5. ¿Qué es un azúcar reductor? Dé ejemplos. ¿La sacarosa es un azúcar reductora?

¿Fundamente?

Aquellos azúcares capaces de reducir iones cúpricos, tales como la glucosa, galactosa,
fructosa, etc. Se denominan azúcares reductores, y se pueden identificar por medio de
reacciones como la de Fehling, Benedict o Tollens.

La sacarosa, a diferencia de los azúcares antes mencionados, es un disacárido que no posee

carbonos anoméricos libres, por lo que no es un azúcar reductor y, por lo tanto, da negativo a
la reacción de Fehling.[7]

6. Define que es una enzima y explica su importancia en el metabolismo.

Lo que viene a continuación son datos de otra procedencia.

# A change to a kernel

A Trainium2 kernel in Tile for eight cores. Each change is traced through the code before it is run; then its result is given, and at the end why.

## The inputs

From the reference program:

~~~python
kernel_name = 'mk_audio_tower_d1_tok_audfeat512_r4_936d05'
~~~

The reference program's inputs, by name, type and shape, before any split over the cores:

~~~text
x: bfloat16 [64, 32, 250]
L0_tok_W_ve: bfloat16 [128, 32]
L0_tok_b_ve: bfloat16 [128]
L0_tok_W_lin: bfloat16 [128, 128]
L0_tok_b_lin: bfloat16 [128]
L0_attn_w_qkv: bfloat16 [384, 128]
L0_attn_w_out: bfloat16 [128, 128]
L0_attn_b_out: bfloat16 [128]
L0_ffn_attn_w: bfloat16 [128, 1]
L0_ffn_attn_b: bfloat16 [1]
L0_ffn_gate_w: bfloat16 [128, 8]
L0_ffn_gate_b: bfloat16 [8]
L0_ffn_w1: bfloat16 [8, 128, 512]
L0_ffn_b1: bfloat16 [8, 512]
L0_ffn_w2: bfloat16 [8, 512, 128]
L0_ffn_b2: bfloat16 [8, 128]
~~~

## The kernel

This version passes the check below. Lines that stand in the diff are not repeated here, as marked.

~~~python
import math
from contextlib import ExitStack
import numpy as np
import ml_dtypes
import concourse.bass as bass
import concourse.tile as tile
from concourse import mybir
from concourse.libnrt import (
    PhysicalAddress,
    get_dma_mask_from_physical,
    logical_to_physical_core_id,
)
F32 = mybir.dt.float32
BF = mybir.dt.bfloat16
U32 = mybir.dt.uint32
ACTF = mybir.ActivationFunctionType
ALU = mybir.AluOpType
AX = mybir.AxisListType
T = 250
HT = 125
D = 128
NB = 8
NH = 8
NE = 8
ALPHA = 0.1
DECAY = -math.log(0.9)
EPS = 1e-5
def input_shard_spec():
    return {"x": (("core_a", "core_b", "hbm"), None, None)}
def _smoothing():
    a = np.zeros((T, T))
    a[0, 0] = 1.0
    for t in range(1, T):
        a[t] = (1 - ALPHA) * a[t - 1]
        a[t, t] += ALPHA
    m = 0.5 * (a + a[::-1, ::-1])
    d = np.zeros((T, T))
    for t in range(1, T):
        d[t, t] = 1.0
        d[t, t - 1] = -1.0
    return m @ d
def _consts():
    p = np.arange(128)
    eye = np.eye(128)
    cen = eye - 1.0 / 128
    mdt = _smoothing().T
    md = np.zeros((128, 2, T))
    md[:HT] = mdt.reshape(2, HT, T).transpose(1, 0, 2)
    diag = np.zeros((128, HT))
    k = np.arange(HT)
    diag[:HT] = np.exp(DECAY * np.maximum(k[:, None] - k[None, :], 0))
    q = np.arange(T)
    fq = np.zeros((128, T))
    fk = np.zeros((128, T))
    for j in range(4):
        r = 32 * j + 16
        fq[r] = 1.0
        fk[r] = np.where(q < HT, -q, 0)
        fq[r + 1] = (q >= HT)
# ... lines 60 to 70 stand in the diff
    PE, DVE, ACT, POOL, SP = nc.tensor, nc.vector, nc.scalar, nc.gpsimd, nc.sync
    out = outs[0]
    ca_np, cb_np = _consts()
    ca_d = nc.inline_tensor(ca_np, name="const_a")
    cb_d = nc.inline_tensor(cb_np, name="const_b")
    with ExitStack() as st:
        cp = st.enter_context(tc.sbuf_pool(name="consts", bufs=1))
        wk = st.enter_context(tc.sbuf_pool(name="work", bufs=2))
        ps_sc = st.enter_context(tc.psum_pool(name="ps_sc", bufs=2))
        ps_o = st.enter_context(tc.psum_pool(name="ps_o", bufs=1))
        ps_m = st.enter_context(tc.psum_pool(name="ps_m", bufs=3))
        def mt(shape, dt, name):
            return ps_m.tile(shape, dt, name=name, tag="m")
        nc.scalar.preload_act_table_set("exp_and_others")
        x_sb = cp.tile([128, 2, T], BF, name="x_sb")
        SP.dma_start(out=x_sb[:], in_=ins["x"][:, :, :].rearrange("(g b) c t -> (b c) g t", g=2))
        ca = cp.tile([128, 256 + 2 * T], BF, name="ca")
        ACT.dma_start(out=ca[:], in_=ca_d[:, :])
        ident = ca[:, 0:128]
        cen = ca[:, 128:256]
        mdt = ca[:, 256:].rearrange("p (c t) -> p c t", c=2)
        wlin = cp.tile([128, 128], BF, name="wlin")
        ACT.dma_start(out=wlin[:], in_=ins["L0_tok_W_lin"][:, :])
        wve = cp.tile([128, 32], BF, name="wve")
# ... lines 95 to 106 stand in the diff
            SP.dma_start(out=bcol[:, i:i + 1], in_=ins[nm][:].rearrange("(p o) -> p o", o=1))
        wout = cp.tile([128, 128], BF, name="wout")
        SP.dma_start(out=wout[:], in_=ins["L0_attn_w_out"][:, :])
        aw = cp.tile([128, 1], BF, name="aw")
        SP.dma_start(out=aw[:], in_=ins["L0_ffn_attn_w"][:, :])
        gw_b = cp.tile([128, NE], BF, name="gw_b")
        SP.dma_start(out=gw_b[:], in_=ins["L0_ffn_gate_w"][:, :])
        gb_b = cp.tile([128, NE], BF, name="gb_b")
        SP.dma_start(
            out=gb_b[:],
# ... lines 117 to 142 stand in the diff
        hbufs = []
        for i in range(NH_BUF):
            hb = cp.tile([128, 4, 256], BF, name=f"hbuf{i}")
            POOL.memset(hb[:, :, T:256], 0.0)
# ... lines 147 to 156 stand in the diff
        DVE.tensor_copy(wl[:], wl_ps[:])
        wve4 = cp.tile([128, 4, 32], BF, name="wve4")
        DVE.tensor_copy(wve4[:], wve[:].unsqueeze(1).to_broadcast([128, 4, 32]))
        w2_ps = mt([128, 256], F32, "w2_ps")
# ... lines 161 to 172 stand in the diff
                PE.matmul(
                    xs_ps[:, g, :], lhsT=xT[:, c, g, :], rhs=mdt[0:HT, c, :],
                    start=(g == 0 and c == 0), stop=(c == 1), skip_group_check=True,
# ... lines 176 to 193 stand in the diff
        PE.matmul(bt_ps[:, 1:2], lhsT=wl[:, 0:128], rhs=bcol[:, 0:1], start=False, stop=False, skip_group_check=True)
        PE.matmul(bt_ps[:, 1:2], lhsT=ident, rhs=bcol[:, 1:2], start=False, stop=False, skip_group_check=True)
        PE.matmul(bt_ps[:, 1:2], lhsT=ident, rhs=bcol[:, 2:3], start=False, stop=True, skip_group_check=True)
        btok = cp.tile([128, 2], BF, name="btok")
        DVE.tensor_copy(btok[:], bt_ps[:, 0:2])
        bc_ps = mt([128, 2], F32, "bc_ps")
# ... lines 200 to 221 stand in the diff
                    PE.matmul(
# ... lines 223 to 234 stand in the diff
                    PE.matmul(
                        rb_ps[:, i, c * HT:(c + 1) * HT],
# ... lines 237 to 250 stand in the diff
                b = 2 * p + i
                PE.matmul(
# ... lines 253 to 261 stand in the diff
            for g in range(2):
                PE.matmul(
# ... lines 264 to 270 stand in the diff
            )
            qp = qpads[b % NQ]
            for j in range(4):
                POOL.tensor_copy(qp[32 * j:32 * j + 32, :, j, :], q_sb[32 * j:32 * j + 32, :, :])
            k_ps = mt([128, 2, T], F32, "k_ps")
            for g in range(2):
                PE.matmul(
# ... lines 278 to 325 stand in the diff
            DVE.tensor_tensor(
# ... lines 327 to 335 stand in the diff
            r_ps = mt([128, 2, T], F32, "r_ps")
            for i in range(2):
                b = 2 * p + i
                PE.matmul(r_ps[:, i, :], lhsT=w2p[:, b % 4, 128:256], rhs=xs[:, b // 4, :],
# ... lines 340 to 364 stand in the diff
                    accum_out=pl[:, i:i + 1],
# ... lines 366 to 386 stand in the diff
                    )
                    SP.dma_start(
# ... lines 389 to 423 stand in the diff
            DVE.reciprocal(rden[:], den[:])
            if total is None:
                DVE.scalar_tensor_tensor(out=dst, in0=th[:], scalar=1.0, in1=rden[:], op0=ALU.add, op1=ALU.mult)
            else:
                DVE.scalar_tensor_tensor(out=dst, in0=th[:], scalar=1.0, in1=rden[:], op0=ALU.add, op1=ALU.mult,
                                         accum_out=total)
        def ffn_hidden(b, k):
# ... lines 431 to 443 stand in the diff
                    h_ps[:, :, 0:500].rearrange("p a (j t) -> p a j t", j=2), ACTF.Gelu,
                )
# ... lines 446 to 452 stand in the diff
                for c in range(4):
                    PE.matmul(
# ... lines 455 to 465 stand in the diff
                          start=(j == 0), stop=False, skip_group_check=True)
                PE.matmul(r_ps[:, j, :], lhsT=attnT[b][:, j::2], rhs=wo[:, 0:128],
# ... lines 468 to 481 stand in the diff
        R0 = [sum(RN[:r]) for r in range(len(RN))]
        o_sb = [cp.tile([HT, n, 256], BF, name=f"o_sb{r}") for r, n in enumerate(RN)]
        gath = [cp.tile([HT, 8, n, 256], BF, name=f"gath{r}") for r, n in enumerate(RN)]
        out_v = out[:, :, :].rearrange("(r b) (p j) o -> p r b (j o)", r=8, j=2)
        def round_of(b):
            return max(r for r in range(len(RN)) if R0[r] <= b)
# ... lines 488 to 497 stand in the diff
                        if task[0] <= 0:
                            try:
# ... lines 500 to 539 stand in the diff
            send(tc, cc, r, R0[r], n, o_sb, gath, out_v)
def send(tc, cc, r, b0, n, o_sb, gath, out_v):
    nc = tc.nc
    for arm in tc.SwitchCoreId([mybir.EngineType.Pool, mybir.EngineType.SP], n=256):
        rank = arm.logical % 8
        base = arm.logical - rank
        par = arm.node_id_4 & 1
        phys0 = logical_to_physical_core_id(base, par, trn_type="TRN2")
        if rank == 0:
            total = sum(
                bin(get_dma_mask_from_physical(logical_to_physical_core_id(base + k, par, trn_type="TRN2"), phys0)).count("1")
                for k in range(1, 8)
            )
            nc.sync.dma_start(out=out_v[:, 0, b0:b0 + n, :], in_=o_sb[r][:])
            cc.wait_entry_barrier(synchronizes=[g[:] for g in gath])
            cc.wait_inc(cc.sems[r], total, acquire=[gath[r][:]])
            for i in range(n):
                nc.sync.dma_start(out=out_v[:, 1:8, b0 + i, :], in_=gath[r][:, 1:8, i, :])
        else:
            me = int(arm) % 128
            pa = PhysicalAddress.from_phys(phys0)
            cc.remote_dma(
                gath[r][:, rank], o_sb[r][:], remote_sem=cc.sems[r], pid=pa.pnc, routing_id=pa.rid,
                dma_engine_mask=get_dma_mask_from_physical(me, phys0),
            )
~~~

Una enzima se puede definir como un catalizador biológico de naturaleza proteica, y su

importancia radica en las funciones que cumple para que las reacciones en nuestro organismo
se lleven a cabo en un tiempo razonable, que en condiciones no catalíticas tardarían incluso
miles de veces más en producirse. Tienen una enorme variedad de funciones dentro de la
célula, tales como la degradación de azúcares, síntesis de grasas y aminoácidos, degradación
de productos sub tóxicos para la célula, etc.[8]